Whether you’re just starting to exercise or looking to put the fire back into your workout, adding a fun new activity will reenergize your fitness routine. Take this short quiz and find a new fit.
Ready to get your heart pumping, climb some hills, and burn major calories, all within the comfort of your own gym? If so, indoor cycling might be great for you. Indoor cycling is a tried and true workout that delivers serious bang for your buck.
What is indoor cycling?
Indoor cycling offers a lot of flexibility. If you need the motivation of others around you to keep you going, most gyms offer indoor cycling classes. If you prefer to go solo, hop on a stationary bike and go at your own pace. There are two main types of bikes; upright and recumbent. Upright bikes are more similar to an outdoor bicycle. Recumbent bikes, however, offer a sometimes more comfortable workout, which can be great for beginners.
How do I get started?
Most gyms, and of course cycling studios, have bikes available for your use. The majority of classes don’t require anything except for athletic clothes and shoes; others will require you to rent clip in shoes. Just call ahead and find out what you need.
What are the health benefits of indoor cycling?
Depending on the intensity of your workout, there are many different health benefits you can expect from indoor cycling.
- Cardio: The clearest benefit of cycling is cardio. Riding the bike at any resistance and speed will get your blood flowing, but the ability to add resistance as you get stronger means it can continue to be a great workout, even as you get in better shape.

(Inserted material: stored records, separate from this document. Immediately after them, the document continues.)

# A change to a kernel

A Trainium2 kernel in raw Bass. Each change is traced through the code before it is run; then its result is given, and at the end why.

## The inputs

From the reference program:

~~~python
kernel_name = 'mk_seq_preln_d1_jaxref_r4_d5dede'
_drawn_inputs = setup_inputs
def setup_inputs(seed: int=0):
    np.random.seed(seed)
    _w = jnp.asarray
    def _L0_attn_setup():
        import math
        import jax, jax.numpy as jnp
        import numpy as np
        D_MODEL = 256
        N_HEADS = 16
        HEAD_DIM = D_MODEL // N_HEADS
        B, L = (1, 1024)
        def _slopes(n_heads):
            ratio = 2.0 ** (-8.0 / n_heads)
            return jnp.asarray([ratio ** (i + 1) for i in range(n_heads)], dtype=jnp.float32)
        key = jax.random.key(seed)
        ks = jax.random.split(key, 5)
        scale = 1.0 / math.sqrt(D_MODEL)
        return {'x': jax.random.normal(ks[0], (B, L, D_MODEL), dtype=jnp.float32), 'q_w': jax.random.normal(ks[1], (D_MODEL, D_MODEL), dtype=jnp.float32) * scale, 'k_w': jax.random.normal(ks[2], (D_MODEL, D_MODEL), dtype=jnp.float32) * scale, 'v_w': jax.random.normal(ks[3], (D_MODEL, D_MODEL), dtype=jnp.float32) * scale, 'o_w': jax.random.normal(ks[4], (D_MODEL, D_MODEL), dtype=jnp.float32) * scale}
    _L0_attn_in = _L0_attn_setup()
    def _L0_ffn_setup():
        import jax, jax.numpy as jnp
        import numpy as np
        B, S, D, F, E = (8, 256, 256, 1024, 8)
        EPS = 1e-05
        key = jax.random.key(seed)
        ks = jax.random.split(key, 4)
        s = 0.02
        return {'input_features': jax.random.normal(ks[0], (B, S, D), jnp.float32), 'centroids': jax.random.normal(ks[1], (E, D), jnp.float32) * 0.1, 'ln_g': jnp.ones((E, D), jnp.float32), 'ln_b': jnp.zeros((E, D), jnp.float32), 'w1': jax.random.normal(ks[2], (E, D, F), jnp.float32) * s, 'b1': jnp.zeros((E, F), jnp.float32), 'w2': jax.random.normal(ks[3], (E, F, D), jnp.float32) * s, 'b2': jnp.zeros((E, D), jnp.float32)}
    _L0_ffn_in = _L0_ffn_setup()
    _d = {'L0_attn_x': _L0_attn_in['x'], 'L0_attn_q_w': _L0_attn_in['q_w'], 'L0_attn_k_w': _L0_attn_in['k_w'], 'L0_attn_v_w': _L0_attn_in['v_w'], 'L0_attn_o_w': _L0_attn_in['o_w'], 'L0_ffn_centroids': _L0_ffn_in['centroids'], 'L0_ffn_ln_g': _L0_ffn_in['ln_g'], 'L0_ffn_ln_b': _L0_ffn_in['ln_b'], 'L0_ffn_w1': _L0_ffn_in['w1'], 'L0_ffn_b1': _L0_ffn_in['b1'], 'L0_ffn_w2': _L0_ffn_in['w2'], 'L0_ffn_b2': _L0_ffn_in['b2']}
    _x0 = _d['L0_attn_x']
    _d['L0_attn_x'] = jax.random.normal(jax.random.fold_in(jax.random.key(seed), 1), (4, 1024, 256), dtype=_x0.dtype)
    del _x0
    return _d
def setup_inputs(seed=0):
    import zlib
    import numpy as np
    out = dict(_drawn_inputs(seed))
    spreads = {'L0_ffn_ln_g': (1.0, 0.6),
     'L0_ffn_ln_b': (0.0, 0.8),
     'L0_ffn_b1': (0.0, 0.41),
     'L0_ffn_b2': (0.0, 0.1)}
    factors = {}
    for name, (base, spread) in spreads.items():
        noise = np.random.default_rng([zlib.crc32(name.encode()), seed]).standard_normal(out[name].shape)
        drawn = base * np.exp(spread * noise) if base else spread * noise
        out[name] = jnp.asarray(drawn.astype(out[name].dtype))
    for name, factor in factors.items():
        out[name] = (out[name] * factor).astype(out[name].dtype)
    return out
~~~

- Easy on the joints: Cycling is a low impact sport, unlike running which can be hard on your joints over time, cycling is considered to be low stress and is therefore even more ideal for those just starting their fitness journey.
- Strength: Despite its low impact nature, cycling is a great way to build your lower body, namely your leg muscles. Stationary bikes allow for adjusting resistance which allows for more muscle building rides.

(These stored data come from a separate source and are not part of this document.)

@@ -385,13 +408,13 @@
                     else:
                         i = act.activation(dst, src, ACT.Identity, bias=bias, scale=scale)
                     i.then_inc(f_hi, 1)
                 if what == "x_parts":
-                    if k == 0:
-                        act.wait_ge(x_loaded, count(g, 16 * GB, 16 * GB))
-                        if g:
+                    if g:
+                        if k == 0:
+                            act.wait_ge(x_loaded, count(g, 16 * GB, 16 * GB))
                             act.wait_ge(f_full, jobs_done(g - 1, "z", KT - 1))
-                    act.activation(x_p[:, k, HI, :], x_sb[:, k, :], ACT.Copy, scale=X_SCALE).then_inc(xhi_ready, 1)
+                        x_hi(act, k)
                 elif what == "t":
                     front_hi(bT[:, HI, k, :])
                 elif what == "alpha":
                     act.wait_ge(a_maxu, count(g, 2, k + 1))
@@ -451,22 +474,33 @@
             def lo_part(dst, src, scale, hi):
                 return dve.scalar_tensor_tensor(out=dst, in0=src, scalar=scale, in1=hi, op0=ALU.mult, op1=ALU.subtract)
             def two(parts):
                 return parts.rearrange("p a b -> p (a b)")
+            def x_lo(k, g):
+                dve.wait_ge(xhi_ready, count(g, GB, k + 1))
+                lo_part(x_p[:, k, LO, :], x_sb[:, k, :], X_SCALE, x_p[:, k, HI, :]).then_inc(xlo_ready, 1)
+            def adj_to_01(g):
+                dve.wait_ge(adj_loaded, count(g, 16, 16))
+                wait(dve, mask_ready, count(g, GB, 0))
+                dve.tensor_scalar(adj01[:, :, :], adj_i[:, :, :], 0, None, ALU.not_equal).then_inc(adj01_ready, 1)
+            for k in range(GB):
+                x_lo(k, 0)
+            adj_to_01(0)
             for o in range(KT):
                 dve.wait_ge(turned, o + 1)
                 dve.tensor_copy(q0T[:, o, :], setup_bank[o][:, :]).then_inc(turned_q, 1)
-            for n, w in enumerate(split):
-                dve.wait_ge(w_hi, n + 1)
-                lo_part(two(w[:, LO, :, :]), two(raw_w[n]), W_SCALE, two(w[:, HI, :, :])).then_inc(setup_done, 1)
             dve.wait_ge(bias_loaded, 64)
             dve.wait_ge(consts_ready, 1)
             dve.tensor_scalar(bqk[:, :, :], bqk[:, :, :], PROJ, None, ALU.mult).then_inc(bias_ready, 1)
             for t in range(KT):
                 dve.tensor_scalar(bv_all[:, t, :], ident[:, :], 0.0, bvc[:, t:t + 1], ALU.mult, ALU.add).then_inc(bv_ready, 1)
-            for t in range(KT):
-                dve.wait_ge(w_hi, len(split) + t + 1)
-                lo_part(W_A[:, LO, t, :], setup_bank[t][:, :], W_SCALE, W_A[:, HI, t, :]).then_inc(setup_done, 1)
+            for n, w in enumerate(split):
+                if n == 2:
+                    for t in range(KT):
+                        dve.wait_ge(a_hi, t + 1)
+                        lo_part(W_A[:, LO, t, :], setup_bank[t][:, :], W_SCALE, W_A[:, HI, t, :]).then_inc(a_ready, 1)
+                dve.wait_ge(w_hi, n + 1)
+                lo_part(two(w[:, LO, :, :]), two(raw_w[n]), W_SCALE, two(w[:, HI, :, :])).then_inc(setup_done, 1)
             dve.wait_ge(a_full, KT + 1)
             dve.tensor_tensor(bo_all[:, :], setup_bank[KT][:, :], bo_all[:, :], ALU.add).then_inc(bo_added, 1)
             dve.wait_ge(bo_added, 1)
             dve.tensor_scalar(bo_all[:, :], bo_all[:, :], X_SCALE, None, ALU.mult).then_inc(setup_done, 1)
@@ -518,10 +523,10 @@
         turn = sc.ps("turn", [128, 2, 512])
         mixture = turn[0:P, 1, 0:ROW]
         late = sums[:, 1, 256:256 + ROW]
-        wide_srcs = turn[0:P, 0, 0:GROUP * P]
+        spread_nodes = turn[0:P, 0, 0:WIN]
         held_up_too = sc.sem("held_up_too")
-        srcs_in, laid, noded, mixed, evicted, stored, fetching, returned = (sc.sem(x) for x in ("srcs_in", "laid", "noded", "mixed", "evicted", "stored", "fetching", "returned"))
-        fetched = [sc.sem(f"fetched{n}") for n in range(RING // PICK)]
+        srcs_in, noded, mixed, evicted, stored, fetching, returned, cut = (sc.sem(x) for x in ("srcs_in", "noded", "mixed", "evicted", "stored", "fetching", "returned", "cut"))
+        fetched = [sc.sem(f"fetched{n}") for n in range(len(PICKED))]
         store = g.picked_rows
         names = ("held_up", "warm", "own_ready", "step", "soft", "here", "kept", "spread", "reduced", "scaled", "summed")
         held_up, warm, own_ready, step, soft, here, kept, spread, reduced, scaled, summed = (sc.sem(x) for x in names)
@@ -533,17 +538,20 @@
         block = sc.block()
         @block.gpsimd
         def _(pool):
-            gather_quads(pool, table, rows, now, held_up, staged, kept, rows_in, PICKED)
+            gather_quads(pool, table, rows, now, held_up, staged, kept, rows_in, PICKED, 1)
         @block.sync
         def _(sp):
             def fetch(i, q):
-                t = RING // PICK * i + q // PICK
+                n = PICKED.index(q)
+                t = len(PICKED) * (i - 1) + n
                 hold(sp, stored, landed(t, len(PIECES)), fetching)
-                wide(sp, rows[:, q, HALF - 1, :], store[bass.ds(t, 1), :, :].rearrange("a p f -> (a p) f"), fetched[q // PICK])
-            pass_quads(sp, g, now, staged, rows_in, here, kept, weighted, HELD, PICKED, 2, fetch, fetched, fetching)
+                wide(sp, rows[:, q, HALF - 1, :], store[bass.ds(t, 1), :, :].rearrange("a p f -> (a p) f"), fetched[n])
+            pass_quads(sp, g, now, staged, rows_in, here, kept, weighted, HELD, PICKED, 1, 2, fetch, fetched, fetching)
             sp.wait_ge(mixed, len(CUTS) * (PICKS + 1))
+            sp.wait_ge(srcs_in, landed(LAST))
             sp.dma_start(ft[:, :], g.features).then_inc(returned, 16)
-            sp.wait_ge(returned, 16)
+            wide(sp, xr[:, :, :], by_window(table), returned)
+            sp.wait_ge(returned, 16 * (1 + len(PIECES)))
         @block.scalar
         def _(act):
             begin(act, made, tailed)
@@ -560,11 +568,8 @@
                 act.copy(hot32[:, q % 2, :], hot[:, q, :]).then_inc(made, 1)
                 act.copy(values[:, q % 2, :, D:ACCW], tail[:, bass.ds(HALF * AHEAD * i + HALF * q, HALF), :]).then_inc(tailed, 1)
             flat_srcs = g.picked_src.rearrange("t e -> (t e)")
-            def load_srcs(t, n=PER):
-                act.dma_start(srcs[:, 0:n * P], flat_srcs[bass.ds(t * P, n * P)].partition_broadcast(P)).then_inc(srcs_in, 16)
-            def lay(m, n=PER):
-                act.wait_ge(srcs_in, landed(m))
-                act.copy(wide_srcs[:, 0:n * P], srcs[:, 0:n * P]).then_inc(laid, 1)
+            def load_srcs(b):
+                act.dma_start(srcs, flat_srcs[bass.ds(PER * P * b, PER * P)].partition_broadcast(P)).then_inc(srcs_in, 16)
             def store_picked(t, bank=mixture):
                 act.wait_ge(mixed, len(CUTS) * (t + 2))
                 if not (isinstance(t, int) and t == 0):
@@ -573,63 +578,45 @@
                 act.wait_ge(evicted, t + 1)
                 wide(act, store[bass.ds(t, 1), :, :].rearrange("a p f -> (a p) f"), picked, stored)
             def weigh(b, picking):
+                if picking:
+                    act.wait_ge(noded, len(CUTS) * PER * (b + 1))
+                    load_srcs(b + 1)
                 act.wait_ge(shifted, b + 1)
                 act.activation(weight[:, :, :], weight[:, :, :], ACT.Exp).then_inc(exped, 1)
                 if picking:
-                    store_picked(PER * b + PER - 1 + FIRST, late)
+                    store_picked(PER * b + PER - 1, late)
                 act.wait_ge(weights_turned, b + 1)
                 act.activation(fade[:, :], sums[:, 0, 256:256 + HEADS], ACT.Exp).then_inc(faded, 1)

What else do I need to know about cycling?
Cycling classes can be seriously strenuous. But you are in control of your bike and its resistance, which means you can tailor the class to your ability. Follow along with your instructor, do the same sprints and climbs as the rest of your class, but do them at whatever resistance suits you best. There’s no shame in taking it down a notch or two if you’re just getting started.
Whether you’re taking a class or cruising on a stationary bike on your own, it’s important to ask for help in setting up your bike. You’ll want to make sure your seat height, handlebar height and the distance between your seat and handlebars are ideal for you height to avoid injury.
Make sure to gradually work your way up to longer rides, especially since your body might not give you as many signals you need to stop as it would with a higher impact activity.
This information is for educational purposes only and is not intended as a substitute for medical diagnosis or treatment. You should not use this information to diagnose or treat a health problem or condition. Always check with your doctor before changing your diet, altering your sleep habits, taking supplements, or starting a new fitness routine.